Grandaddy – Watercooler

5th January 2024 · 2020s, 2024, Music

Grandaddy are a unique group whose characteristic blend of swirling synths and psychedelic guitars has been wrapping fans in a warm blanket of beauty for the ears for more than 30 years.

The latest music from Jason Lytle, the creative core of the band, who writes and performs most of the music in the studio himself, complements his signature lo-fi lushness with the mournful wail of a pedal steel guitar.

Like the similarly inclined Wilco, who went back to their roots with Cruel Country in 2022, he has taken Grandaddy down a similar country (and western) road with a new album, Blu Wav.

With its plangent melody and ethereal harmonies, Watercooler is a sad song of loss and regret, and the pedal steel adds pathos to the melancholy in its lyrics. Rolling Stone magazine called it a blend of bluegrass and New Wave, which I have to say would not be my description. At all.

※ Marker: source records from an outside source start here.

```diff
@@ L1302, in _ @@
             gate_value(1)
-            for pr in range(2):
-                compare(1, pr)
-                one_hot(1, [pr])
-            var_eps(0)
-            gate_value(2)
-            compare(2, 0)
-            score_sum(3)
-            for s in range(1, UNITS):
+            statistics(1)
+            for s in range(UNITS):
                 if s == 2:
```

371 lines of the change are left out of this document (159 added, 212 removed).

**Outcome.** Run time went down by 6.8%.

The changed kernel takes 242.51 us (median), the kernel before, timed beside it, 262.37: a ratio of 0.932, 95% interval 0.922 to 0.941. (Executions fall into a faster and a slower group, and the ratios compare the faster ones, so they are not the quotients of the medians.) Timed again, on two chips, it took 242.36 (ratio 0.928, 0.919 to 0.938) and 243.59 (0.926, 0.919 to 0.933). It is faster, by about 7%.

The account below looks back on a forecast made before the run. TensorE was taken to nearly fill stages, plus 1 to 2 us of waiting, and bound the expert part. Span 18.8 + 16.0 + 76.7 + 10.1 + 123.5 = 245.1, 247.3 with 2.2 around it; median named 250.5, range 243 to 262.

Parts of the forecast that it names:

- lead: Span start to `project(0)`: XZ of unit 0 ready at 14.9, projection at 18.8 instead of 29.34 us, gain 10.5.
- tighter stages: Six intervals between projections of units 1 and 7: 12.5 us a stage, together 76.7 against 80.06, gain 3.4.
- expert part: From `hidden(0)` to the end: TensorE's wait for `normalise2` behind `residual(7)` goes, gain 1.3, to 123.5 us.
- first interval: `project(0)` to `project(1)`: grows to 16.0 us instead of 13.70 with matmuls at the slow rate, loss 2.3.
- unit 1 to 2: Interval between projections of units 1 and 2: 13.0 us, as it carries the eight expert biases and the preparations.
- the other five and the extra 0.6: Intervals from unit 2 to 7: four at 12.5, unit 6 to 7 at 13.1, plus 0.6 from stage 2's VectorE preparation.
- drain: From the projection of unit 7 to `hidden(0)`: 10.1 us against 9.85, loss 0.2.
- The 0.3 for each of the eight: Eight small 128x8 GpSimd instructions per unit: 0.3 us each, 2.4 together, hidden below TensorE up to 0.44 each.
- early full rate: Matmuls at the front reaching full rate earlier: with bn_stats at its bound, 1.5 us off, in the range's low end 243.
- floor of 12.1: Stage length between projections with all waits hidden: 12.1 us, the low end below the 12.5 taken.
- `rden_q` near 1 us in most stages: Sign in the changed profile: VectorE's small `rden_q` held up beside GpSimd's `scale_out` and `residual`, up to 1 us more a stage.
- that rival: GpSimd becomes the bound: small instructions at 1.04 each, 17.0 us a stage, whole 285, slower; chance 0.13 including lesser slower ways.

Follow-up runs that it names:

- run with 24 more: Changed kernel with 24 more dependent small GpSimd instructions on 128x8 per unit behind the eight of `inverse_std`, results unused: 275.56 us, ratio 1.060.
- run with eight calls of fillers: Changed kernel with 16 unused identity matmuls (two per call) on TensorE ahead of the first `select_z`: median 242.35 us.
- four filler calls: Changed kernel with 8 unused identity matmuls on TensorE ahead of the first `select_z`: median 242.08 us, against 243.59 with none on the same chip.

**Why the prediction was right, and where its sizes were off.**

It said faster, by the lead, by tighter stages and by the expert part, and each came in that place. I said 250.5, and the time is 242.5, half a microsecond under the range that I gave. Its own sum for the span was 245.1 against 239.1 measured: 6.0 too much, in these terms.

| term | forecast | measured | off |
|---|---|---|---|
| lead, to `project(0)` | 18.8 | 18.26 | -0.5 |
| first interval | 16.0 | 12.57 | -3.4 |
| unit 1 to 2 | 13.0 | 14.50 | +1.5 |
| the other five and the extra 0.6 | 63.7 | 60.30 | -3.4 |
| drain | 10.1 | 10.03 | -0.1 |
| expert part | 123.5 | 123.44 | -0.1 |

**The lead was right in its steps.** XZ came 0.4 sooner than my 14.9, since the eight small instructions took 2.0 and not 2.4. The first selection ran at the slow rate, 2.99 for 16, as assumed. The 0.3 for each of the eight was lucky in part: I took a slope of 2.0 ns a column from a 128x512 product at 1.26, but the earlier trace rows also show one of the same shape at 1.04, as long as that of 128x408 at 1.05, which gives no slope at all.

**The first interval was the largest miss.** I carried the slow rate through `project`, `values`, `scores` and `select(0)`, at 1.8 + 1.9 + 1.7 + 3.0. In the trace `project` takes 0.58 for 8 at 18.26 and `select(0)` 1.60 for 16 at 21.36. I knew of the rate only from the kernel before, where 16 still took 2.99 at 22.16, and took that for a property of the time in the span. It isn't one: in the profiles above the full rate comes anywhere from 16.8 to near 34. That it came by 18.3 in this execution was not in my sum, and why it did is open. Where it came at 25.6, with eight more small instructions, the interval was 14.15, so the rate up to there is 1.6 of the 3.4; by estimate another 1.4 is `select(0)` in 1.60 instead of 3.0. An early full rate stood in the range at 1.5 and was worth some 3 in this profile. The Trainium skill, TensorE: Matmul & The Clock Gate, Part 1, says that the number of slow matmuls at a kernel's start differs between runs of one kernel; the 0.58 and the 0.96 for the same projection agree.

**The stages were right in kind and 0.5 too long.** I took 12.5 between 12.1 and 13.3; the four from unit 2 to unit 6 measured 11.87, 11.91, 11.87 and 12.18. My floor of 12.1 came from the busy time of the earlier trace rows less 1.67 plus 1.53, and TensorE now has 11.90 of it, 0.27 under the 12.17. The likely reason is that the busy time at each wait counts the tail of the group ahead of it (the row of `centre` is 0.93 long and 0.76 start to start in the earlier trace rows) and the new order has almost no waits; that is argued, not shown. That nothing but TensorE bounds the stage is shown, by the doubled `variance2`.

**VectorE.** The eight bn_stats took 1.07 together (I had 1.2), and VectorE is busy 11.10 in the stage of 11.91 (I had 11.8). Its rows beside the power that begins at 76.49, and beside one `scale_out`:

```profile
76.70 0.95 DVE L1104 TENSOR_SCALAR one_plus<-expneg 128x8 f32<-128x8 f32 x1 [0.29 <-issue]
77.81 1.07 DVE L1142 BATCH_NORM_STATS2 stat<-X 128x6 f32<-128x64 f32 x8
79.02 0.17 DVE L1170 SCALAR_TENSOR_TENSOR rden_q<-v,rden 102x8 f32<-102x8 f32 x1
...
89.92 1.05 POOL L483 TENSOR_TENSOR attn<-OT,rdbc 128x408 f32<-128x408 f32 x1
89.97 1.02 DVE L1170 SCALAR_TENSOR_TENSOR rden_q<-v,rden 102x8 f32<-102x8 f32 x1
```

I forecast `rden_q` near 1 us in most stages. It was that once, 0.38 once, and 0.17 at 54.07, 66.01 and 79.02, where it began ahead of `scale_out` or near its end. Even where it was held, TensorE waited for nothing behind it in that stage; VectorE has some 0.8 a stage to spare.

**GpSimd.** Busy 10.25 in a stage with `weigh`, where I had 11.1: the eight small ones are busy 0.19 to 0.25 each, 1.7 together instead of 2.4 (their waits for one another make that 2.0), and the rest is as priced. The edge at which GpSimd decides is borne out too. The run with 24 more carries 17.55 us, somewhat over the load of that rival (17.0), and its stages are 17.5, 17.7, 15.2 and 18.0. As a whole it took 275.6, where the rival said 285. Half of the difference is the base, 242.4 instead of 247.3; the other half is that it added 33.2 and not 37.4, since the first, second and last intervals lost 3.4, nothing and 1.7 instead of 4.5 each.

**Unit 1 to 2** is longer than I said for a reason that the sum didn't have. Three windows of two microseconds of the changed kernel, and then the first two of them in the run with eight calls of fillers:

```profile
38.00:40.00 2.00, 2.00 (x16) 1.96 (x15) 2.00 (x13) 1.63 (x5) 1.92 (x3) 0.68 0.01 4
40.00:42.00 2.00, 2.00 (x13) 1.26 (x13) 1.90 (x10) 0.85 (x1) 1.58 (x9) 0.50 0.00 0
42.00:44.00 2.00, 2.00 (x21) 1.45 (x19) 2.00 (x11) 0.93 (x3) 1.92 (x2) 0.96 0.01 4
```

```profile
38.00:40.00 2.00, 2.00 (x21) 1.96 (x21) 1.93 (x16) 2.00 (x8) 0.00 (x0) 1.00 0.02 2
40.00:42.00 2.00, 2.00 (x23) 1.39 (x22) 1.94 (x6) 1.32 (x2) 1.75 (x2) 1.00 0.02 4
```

Great song though, and a great video by Aaron Beckum, whose leitmotif is a mechanical wolf. You can see more of its adventures, exploring the highways and byways of LA, in the video for Cabin In My Mind, the second song to come from the forthcoming album.

The new country-fried Grandaddy was born while Lytle was driving through the Nevada desert listening to Patti Page’s song Tennessee Waltz on a classic country radio station. He says half the songs on the new album will be waltzes, with the songs featuring “an inordinate amount of pedal steel.”

It follows several Grandaddy break-ups and reunions as Lytle embarked on a series of side projects, including his recent contribution to Sparklehorse’s posthumous album last year, and the death of original bassist Kevin Garcia from a stroke in 2017 at the age of only 41.

The band started out back in 1992 in Modesto, California, and broke through with Under The Western Freeway in 1996 and The Sophtware Slump in 2000, but first broke up while recording their 2006 album Just Like The Fambly Cat.

Since then Lytle has moved from California to Montana and more recently Portland, Oregon, pursuing side projects including a solo album (Yours Truly, The Commuter), a Christmas collection of improvised piano pieces, a film score, a solo piano remake of The Sophtware Slump, a new band (Admiral Radley) and a supergroup (BNQT).

And now back to Grandaddy. I can’t wait for the new album next month.